Segment Start: DATASET RECORDS

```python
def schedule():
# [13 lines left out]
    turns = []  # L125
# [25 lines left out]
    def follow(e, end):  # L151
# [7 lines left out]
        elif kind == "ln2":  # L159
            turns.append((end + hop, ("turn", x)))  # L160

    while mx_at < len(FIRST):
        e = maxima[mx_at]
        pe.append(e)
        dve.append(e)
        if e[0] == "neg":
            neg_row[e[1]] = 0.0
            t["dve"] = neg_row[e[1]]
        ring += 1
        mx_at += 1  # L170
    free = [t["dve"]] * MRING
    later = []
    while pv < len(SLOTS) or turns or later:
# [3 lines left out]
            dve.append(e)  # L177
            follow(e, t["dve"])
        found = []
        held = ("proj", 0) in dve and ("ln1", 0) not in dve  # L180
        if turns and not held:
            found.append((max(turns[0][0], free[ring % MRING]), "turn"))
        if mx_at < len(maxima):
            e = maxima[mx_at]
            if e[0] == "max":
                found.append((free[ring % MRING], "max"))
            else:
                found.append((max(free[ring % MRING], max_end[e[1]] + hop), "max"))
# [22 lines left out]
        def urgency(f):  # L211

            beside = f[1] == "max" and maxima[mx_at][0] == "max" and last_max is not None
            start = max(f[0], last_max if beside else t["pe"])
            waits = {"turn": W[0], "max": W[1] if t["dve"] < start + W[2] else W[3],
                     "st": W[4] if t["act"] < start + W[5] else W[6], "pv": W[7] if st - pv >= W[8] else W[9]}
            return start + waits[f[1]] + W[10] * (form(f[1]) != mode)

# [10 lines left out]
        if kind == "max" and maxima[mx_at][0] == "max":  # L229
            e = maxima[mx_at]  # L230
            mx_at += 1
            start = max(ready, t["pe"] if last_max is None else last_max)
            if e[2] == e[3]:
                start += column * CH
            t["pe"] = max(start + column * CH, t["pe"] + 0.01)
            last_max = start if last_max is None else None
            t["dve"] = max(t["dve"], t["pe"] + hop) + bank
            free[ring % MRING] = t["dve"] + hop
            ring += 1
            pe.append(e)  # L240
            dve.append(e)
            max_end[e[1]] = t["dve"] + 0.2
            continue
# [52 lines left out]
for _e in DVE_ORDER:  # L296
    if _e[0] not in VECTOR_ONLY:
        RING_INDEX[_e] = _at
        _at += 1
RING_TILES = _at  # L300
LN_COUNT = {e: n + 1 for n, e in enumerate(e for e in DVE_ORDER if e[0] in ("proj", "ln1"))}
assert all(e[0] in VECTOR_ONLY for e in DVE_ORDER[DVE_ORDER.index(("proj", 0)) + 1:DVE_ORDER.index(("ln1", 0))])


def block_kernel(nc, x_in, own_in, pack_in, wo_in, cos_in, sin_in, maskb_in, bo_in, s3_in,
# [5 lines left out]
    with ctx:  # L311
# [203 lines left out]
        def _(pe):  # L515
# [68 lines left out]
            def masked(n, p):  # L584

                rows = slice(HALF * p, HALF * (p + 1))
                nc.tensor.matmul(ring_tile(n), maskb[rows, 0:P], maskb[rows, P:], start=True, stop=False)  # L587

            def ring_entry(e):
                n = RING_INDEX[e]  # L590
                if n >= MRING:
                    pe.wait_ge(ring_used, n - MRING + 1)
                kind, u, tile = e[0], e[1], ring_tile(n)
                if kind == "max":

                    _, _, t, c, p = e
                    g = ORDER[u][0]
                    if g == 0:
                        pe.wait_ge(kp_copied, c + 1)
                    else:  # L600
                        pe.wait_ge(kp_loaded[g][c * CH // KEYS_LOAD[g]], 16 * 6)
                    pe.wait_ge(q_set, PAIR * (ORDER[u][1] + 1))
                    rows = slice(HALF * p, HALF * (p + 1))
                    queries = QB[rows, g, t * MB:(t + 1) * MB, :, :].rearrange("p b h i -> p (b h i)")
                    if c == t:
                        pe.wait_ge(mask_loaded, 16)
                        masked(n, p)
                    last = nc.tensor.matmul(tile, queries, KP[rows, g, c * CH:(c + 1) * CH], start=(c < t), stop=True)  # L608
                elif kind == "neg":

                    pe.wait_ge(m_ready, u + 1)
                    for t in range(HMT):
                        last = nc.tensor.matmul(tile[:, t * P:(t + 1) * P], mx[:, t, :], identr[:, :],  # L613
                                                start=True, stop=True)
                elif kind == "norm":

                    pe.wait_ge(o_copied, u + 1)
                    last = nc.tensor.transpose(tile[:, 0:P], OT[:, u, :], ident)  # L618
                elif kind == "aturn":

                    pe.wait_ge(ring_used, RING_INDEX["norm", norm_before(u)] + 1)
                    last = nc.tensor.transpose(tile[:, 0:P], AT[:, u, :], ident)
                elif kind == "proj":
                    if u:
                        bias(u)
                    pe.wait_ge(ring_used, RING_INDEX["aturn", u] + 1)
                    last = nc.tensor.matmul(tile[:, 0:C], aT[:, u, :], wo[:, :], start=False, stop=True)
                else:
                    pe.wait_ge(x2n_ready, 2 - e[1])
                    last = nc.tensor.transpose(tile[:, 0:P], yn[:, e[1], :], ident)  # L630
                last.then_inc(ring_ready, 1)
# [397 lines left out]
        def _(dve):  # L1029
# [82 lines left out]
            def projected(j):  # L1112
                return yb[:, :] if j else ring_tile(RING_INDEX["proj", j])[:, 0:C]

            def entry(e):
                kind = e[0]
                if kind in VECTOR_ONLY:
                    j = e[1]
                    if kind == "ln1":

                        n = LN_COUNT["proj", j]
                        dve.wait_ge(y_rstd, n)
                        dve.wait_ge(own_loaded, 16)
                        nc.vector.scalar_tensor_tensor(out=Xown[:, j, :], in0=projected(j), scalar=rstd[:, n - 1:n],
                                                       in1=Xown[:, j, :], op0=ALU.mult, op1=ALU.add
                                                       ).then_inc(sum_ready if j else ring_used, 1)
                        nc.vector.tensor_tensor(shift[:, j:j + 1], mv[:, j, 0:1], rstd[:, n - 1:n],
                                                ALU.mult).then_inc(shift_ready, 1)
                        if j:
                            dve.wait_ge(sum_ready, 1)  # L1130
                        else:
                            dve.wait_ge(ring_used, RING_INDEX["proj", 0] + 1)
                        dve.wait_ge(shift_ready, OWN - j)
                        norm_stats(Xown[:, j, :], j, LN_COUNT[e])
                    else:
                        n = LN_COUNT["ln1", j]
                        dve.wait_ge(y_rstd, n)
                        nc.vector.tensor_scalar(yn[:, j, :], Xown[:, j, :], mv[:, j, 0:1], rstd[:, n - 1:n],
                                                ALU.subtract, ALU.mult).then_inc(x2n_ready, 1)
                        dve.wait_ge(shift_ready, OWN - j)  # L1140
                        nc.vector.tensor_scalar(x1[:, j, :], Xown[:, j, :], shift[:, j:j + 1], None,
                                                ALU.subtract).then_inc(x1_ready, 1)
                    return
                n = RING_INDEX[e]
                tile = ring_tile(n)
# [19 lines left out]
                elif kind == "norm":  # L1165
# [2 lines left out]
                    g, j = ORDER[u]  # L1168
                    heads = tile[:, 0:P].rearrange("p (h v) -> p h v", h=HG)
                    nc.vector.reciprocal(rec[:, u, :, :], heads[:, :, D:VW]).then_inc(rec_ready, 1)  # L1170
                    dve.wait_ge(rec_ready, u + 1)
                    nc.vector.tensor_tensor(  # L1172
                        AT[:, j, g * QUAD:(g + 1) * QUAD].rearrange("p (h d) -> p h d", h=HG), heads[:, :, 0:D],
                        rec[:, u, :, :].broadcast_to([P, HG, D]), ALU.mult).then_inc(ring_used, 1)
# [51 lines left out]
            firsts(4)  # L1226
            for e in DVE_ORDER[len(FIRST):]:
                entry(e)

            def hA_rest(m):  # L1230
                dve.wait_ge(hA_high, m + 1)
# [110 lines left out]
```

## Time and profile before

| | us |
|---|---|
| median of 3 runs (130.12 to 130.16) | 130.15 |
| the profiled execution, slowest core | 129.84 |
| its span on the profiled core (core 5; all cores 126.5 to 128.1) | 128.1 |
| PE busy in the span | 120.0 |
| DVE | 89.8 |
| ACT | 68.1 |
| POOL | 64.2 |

Segment End: DATASET RECORDS
Segment Start: DATASET RECORDS

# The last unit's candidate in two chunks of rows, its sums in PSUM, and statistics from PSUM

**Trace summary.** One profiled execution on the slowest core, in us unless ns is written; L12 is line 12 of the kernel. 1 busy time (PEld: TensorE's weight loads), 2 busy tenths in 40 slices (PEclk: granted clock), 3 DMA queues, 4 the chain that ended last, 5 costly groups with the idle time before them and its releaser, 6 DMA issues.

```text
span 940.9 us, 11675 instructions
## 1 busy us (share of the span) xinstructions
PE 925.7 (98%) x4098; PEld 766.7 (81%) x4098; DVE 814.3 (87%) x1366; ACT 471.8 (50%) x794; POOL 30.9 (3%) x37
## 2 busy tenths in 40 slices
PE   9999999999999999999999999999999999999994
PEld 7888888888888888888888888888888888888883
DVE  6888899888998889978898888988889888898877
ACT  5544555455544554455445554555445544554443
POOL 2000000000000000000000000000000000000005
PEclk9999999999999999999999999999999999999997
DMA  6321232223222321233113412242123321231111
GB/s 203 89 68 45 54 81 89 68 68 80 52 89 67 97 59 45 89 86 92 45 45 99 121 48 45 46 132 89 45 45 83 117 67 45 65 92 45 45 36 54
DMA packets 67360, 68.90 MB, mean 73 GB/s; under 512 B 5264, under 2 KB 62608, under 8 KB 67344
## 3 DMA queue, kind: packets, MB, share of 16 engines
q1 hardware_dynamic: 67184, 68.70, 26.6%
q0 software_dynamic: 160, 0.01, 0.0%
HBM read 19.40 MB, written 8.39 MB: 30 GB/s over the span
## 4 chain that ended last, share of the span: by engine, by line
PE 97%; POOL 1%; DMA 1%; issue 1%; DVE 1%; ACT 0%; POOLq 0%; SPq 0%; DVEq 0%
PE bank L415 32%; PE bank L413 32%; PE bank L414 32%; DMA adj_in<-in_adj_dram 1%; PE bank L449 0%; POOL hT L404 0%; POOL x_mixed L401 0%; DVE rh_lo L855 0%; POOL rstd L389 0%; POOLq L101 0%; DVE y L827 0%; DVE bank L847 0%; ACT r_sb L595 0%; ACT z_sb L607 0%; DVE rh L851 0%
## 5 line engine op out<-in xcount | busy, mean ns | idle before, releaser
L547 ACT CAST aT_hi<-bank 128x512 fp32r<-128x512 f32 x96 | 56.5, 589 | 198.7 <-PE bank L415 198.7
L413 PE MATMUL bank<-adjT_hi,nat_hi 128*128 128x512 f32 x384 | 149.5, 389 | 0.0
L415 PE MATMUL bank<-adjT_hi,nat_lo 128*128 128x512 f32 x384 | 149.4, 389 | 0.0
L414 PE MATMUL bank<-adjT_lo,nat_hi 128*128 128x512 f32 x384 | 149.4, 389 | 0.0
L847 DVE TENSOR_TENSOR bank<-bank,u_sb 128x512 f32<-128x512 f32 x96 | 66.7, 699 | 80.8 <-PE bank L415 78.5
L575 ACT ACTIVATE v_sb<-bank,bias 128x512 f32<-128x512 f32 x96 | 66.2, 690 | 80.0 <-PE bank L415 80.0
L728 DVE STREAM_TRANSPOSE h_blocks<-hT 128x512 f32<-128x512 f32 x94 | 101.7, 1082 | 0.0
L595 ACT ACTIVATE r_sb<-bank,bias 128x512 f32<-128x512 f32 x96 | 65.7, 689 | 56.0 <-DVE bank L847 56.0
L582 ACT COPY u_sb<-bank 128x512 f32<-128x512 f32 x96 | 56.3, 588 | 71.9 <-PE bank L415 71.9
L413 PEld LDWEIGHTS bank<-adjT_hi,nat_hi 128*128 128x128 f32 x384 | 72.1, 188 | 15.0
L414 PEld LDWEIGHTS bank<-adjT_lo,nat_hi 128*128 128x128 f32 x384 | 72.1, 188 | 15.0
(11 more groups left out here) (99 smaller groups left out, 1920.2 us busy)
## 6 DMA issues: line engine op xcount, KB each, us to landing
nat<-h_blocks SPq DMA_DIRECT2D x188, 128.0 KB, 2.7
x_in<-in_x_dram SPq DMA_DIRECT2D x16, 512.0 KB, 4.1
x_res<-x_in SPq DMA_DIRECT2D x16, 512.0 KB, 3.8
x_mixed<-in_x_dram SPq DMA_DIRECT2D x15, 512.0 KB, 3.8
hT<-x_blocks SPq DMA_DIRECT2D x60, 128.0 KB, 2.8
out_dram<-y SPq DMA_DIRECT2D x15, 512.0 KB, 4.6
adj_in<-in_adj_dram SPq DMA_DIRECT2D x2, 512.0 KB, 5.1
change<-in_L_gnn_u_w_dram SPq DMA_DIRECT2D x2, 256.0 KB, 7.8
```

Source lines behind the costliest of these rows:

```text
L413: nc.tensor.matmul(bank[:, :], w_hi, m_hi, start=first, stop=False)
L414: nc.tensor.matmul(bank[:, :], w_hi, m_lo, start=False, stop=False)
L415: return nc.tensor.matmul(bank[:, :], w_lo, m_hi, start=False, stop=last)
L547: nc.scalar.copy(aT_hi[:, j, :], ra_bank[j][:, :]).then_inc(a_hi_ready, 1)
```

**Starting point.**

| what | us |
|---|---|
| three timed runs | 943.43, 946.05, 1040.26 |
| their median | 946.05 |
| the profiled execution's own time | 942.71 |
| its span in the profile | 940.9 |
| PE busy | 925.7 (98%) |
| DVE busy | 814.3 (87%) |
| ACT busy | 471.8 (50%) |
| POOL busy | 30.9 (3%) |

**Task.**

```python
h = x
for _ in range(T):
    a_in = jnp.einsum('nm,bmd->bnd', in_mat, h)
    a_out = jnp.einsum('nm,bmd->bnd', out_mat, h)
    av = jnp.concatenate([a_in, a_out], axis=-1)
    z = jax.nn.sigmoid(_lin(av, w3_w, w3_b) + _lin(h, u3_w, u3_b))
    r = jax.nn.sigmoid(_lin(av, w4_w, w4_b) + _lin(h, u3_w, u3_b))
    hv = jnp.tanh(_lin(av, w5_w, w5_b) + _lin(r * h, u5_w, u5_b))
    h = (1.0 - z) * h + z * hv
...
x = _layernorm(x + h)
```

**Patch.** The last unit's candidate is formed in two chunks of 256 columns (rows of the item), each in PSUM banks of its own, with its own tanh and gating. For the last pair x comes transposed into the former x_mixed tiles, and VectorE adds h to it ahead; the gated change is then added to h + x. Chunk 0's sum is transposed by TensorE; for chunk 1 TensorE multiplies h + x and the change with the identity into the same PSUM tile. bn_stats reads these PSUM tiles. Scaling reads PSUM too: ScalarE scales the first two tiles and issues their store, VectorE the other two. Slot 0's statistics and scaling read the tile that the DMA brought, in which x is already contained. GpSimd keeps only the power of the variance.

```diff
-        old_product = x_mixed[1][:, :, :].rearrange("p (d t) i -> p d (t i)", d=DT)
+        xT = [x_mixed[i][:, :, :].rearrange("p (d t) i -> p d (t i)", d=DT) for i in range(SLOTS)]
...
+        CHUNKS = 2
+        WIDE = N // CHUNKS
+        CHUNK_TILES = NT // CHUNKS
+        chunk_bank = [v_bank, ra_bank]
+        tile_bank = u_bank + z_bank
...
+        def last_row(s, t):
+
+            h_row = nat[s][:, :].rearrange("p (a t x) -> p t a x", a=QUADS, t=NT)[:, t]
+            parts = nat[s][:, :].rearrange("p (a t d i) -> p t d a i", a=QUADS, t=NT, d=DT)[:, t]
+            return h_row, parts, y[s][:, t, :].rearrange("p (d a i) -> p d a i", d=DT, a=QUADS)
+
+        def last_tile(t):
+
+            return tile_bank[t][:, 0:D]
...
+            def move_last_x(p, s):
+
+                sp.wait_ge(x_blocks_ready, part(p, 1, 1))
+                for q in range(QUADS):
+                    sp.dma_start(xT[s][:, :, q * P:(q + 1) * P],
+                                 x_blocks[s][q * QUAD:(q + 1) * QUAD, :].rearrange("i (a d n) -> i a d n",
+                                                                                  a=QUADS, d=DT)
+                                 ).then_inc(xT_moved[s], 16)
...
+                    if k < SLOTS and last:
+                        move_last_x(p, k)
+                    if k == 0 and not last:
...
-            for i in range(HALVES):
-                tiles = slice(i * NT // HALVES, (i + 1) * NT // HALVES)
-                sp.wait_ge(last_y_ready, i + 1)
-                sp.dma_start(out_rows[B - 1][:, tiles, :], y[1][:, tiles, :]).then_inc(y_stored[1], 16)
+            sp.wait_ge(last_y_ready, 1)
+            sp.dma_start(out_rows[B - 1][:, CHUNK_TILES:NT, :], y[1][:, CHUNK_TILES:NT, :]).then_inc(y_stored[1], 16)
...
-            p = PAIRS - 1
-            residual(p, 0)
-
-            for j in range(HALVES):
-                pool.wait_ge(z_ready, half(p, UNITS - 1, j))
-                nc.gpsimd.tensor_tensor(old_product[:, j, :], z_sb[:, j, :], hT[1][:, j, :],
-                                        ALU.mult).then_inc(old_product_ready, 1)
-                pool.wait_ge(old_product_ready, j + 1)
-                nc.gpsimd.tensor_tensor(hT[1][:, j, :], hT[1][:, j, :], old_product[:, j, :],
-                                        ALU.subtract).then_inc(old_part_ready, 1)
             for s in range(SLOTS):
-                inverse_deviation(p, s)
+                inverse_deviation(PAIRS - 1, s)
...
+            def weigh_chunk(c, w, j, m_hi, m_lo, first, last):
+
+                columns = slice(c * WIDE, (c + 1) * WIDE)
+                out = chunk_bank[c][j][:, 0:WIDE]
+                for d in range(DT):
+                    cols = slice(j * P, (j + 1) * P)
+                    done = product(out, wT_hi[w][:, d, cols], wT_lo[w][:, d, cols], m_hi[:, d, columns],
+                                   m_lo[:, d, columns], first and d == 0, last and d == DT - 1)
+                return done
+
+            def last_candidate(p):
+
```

Segment End: DATASET RECORDS

*EXERCISE BRIEF:* Say how many lines of the listing above contain "LDWEIGHTS", giving nothing but the number.

*RESPONSE TO THE EXERCISE:* 2